Had con chosen to oppose brexit as they believed was best, then it would not have happened but we would have had more labour governments and con opposition. So they ditched principles for power. While the nation is poorer, many key con supporters are richer for their having taken power.
|
|
steve
Member
Posts: 12,273
|
Post by steve on Aug 25, 2022 6:48:49 GMT
alec I suspect the difference fromn '97 is probably accounted for by the Lib dems who routinely polled around 7% higher then. Whether disillusioned Tories end up voting Labour or lib dem the result still looks electorally disastrous for the brexitanian nationalists.
|
|
|
Post by alec on Aug 25, 2022 7:00:29 GMT
Difficult to express just how idiotic this announcement is - www.theguardian.com/world/2022/aug/24/routine-covid-tests-in-english-hospitals-to-be-scrapped-next-week?CMP=Share_AndroidApp_Other We've had three waves in around seven months which have crippled the NHS, and a key need is to be able to catch variants quickly. Alex Selsby has developed a statistical method to predict infection waves from new variants using what he terms as 'variant pressure'. This is a method that looks at the growth advantage of new variants, as calculated from case sequences currently captured from hospital and health sector routine surveillance. What he has found is that this method can predict with good accuracy new waves created by variants from around two months out - so long as we have sufficient testing results to provide the input data, with the wave in cases occurring 4 - 6 weeks after the maximum variant pressure. Currently, he has identified new variant BF.7, which appears to have a substantial growth advantage based on early surveillance data. If this continues, then September see the peak variant pressure, suggesting a major wave is due in mid to late October. Cutting testing now is idiocy of the highest order.
|
|
Danny
Member
Posts: 9,828
|
Post by Danny on Aug 25, 2022 7:11:51 GMT
Haha, Sunak has gone public saying he always vehemently opposed lockdown on economic grounds, and that SAGE published minutes were edited to remove views opposing lockdowns. No surprise sherlock. alec , dont you get yet that lockdown was chosen almost by accident because there was a lack of real information proving it didnt work, speculation it might work, and then it became a political imperative to prove it was the right decision so as to maintain party voter support?

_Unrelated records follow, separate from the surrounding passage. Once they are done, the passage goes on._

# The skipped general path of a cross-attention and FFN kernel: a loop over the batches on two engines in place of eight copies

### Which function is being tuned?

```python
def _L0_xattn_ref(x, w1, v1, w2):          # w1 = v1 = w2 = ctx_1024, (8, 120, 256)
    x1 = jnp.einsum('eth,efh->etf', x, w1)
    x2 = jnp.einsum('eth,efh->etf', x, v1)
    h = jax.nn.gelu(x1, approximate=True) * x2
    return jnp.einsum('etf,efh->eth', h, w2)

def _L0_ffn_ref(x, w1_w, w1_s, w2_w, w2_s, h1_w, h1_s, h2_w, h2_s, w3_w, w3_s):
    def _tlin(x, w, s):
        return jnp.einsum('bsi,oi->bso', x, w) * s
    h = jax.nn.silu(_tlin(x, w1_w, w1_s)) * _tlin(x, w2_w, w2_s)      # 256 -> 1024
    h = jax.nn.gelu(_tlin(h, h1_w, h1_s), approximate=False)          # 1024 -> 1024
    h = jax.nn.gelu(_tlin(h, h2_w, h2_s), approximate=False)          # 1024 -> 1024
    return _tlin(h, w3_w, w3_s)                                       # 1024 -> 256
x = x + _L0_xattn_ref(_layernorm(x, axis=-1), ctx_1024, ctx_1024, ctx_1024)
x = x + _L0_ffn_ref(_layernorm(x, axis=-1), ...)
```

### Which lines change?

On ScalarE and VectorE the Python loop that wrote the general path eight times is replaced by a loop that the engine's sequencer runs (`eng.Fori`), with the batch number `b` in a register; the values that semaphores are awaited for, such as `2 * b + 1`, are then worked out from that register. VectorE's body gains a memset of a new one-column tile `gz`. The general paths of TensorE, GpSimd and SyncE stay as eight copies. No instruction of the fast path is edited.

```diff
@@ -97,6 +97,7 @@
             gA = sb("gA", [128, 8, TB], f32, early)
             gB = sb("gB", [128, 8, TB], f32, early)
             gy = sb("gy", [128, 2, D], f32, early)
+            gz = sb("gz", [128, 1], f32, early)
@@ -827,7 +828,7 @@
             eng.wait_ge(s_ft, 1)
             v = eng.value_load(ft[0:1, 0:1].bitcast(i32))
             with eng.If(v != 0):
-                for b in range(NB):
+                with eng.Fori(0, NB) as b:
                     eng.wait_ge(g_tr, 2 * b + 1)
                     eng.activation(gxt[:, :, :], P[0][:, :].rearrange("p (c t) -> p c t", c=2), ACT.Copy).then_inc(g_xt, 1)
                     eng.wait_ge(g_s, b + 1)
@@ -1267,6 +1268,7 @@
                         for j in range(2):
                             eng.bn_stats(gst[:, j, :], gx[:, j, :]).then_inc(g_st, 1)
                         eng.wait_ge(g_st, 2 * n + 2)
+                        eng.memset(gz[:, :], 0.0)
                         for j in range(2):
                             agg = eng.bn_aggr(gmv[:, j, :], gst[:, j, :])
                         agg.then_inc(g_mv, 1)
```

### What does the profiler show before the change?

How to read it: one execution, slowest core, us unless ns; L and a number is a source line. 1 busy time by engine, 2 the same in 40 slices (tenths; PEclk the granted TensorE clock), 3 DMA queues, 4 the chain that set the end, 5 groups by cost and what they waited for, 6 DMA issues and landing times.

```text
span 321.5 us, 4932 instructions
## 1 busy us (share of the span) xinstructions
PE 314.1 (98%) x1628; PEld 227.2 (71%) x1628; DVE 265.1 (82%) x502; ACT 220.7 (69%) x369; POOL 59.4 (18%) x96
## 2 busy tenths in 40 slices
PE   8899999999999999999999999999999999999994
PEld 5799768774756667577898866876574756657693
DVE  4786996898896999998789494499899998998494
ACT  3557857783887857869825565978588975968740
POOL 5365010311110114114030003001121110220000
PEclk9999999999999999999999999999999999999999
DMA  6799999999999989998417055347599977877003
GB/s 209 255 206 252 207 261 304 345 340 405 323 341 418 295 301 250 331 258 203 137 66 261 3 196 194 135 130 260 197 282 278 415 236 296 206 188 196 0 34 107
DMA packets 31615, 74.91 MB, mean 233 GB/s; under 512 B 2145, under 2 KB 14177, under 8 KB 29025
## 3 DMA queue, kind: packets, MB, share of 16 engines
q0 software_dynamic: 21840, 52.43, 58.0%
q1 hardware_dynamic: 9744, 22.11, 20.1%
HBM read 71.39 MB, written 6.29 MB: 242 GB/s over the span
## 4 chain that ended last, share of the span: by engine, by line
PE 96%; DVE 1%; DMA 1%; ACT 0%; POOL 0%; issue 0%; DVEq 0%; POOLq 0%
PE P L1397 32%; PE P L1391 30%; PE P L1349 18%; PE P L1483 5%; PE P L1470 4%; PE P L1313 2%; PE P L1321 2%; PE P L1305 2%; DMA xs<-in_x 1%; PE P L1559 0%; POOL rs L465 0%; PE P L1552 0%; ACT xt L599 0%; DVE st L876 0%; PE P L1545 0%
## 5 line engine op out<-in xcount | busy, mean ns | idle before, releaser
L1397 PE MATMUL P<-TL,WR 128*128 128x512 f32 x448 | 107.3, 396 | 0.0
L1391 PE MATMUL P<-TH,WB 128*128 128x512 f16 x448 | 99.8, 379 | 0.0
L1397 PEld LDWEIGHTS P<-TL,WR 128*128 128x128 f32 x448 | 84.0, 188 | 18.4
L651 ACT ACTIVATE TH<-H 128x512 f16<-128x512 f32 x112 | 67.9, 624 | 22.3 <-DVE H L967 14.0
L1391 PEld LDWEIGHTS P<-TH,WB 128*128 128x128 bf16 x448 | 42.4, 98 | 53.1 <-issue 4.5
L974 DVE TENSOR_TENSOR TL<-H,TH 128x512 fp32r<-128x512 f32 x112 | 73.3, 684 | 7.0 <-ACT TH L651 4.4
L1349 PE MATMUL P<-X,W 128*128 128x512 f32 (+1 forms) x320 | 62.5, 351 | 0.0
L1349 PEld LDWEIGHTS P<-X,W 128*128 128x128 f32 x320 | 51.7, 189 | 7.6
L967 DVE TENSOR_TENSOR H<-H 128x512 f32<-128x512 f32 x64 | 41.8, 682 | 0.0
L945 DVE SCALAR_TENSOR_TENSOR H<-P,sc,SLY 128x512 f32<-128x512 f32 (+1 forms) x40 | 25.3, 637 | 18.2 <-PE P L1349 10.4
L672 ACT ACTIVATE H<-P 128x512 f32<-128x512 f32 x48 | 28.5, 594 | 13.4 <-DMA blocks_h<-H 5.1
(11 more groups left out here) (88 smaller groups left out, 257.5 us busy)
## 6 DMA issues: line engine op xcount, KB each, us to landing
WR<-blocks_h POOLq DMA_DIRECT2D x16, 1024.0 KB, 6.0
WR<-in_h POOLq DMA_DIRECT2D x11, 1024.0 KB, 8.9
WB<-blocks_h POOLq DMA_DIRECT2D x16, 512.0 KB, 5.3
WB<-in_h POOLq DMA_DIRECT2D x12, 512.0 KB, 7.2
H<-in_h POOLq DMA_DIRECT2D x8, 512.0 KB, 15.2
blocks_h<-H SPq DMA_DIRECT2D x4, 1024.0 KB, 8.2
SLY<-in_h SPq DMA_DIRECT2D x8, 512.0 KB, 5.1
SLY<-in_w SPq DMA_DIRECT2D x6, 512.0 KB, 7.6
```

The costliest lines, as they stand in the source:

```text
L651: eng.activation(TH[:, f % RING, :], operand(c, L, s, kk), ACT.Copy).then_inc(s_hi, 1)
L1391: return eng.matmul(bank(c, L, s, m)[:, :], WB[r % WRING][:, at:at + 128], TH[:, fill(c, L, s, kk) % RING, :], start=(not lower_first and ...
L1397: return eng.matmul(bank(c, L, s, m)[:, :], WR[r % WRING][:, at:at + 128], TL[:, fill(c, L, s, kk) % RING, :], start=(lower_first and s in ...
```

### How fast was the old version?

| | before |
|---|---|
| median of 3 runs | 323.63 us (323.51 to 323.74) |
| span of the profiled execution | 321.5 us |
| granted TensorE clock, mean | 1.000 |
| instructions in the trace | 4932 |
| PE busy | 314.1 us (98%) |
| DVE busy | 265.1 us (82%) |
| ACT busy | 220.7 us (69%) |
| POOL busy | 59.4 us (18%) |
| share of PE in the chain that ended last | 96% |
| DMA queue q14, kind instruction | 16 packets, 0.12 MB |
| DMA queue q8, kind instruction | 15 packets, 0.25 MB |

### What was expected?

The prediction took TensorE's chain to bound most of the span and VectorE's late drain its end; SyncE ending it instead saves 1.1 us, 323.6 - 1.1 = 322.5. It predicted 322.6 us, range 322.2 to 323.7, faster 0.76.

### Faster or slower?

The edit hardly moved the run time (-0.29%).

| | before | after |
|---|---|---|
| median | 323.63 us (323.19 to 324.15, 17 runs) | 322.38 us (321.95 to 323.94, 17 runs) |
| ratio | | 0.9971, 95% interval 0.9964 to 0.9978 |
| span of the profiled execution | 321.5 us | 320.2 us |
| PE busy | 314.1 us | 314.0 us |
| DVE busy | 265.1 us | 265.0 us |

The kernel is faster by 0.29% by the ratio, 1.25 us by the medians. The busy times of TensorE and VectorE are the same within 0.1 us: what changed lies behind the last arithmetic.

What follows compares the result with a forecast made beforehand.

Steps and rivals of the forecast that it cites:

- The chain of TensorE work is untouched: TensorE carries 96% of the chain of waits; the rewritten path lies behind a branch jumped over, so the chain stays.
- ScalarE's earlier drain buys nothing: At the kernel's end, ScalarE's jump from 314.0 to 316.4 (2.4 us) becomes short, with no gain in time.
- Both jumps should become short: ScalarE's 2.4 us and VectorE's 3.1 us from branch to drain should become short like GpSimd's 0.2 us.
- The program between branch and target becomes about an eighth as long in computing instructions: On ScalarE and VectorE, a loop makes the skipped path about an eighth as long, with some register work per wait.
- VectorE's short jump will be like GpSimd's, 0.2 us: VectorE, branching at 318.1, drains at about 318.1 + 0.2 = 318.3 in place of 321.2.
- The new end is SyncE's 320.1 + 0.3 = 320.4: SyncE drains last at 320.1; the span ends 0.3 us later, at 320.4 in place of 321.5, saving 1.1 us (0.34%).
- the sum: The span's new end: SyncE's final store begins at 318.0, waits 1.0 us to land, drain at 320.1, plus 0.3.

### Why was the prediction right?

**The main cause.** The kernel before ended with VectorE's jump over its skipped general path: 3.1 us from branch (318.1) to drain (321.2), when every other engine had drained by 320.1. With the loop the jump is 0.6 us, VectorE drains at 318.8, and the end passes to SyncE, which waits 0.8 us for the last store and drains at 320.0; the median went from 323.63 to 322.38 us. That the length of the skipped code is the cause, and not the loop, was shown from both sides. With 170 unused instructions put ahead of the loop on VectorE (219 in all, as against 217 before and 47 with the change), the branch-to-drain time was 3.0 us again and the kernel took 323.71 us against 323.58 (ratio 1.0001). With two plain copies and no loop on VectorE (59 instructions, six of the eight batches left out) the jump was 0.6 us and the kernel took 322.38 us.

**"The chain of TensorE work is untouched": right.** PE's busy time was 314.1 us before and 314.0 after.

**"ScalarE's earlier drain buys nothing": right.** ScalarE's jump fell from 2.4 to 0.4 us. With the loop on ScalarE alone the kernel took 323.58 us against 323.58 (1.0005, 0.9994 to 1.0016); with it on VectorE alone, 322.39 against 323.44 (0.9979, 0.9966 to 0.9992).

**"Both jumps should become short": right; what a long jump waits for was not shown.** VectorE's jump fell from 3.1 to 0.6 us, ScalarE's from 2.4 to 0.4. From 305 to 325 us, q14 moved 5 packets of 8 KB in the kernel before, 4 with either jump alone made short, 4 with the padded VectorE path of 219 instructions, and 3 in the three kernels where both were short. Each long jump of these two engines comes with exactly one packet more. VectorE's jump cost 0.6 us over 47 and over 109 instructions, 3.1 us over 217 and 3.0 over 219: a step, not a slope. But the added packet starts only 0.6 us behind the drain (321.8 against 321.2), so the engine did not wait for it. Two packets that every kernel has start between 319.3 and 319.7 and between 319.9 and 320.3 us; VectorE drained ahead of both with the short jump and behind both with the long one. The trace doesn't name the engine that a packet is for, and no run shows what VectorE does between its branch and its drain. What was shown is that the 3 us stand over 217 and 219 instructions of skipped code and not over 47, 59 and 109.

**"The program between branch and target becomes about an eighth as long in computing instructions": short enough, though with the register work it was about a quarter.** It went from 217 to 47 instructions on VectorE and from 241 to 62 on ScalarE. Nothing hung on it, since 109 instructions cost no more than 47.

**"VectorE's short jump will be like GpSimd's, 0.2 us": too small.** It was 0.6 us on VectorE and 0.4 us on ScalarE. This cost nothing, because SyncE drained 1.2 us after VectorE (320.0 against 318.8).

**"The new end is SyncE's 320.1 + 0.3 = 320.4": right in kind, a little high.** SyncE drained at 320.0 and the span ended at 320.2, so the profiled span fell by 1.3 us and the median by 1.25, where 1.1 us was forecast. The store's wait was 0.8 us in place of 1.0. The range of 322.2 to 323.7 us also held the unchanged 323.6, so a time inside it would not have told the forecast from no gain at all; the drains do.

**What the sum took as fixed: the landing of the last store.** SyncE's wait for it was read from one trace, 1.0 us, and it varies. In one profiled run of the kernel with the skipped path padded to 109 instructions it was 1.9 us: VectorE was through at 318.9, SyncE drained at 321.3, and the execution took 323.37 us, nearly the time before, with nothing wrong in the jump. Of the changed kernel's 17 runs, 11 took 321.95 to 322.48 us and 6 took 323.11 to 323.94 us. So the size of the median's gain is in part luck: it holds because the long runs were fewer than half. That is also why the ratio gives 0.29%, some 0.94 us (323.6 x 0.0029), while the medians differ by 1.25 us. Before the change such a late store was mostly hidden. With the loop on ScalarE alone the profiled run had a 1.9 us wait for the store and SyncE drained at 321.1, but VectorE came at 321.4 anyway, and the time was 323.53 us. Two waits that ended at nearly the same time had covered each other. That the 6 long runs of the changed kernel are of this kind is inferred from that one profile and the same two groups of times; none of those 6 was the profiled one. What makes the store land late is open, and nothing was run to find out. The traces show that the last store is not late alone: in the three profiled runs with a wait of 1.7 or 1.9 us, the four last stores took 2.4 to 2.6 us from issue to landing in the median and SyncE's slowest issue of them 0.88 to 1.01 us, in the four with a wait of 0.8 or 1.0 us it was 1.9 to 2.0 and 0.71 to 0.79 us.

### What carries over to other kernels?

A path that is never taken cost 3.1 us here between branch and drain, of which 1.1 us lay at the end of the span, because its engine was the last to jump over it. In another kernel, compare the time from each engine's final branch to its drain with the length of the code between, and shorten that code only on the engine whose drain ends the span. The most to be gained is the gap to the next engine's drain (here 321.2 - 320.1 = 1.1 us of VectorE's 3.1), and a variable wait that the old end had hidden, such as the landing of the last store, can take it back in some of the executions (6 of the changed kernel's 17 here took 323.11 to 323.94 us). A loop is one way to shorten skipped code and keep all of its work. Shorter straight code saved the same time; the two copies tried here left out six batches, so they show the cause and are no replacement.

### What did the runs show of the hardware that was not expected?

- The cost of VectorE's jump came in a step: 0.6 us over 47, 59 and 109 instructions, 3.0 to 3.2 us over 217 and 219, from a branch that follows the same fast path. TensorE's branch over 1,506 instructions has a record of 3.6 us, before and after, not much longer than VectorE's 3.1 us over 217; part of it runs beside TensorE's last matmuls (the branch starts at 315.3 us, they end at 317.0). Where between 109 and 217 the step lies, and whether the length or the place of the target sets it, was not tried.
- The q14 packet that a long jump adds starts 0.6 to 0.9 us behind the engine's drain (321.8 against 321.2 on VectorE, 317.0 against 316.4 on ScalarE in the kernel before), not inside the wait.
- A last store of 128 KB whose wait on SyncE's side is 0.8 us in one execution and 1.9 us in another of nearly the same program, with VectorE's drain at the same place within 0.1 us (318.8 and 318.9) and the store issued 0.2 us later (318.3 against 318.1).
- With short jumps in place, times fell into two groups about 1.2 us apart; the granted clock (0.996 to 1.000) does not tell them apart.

Very interesting he believes the time has come to speak out against lockdown policy of the previous PM. Which ironically Johnson also opposed, but if peope recall was implemented by cabinet while he was sick.
Cutting testing now is idiocy of the highest order. Testing has never been sufficient in quantity to make a material difference to the progress of the epidemic. At its peak it was just a waste of money because it made no real difference. Billions wasted which could have been spent on hospitals and staff.
Testing should only have been used to diagnose sick people and for statistical sampling to track the size of outbreaks. Some argument about international travel, but we never managed to stop spread of new variants even when we banned international travel and had mandatory testing. It just never worked.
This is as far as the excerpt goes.